Actually you can have variable size arrays in structs and they can be very useful, despite their many limitations.
@thkala, that appears to be a Microsoft extension, not standard C: msdn.microsoft.com/en-us/library/b6fae073%28VS.71%29.aspx
GCC supports it as well... It's part of at least the C99 standard (paragraph 6.7.2.1, sub-paragraph 16)
@thkala: technically there is a difference between a VLA and a flexible array member. If VLAs would be allowed in structures there would be no syntactical way to refer to the type of an instance, e.g in a declaration. Structures with flexible array members can only be used through pointers and you must allocate storage through malloc.
@Jens: true, they are not VLAs and they are not that flexible either. A programmer could do the same thing by overallocating space for the struct and accessing the space past its end directly, although there would be alignment and type information issues.
2

Just use pointers instead. You'll have to do dynamic memory allocation. Don't forget to free() the memory allocated for your array :)

P.S.: If you need a 2-dimensional array, use a pointer-to-pointer (that is, allocate memory for an array of pointers)

Comments

1

For single-dimension arrays you can do something like this:

struct TEST {
    ...
    int size;
    char string[];
}

where the size field indicates how many characters there are in the string array. The array has to be the last member of the struct, and you have to allocate the struct's memory dynamically. The allocated size should be sizeof(struct TEST) + size * sizeof(char) in this case.

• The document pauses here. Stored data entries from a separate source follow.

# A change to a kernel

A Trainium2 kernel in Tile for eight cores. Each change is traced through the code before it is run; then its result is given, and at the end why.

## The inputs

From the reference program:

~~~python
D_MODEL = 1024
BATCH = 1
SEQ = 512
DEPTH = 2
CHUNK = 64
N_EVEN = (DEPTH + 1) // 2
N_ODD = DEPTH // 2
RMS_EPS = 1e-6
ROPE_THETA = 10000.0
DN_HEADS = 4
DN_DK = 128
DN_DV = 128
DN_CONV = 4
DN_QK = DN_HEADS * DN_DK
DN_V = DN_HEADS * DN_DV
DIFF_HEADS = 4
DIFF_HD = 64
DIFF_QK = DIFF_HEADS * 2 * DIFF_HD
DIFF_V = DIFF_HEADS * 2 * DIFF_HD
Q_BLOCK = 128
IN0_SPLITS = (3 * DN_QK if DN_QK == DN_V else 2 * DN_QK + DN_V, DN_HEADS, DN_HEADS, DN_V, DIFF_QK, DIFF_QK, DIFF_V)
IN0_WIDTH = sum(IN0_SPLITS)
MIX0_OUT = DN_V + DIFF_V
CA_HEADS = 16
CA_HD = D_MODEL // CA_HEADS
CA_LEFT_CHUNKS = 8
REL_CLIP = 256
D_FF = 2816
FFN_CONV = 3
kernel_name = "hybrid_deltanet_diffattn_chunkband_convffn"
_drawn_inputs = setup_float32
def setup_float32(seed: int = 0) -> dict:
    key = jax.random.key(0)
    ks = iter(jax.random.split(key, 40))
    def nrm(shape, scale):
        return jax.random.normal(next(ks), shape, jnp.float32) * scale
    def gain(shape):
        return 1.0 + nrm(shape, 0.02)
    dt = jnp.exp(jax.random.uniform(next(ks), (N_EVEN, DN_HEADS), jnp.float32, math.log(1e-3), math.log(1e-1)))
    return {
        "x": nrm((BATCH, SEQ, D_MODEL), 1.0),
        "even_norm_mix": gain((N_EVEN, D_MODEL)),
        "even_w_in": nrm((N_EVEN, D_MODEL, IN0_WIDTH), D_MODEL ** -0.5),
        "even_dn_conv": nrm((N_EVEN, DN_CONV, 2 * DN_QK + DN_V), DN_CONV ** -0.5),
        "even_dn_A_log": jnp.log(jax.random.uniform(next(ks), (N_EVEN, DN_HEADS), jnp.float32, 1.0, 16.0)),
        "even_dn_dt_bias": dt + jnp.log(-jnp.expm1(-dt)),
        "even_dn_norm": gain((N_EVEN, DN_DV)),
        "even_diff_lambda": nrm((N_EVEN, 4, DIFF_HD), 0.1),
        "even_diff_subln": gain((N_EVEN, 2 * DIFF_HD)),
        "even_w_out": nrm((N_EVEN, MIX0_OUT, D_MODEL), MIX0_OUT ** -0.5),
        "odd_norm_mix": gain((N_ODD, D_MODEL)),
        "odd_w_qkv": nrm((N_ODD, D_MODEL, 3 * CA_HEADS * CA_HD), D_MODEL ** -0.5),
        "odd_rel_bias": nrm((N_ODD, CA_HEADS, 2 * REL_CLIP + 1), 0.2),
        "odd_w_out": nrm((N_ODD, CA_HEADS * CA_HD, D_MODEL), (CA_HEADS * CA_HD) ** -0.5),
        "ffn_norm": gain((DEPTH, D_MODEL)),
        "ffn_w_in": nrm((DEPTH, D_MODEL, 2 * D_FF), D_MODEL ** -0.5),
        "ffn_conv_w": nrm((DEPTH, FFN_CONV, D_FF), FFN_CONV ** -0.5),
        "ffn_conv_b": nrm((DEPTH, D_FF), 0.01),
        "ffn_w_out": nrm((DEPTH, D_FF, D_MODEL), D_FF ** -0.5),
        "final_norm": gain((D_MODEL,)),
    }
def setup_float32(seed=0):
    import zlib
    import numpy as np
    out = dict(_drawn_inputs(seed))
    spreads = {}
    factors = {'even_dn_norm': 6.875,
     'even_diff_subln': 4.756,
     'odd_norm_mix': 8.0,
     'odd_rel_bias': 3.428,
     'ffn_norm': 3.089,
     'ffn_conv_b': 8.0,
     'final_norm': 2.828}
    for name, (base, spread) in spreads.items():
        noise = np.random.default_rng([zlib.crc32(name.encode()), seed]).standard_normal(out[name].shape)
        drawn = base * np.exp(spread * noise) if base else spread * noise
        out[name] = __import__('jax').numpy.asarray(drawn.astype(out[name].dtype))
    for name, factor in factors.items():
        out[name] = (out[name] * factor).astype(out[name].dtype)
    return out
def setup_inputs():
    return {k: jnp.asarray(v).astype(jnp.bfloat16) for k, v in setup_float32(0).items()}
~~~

You cannot have more than one variable size array in the struct. Multi-dimension variable-size arrays are trickier. It cannot be done unless only one dimension size is unknown, specifically that of the first dimension.

struct TEST {
    ...
    int size;
    char string[][100];
}

EDIT:

As other posters mentioned, you can have pointers to one or more arrays, at the cost of having to manage their memory areas separately from the struct.

EDIT 2:

This is part of at least the ISO C99 standard. Shamelessly copying from paragraph 6.7.2.1, sub-paragraph 16:

16 As a special case, the last element of a structure with more than one named member may have an incomplete array type; this is called a flexible array member. With two exceptions, the flexible array member is ignored. First, the size of the structure shall be equal to the offset of the last element of an otherwise identical structure that replaces the flexible array member with an array of unspecified length.106)...

Comments

1

Use dynamic allocation with the malloc function.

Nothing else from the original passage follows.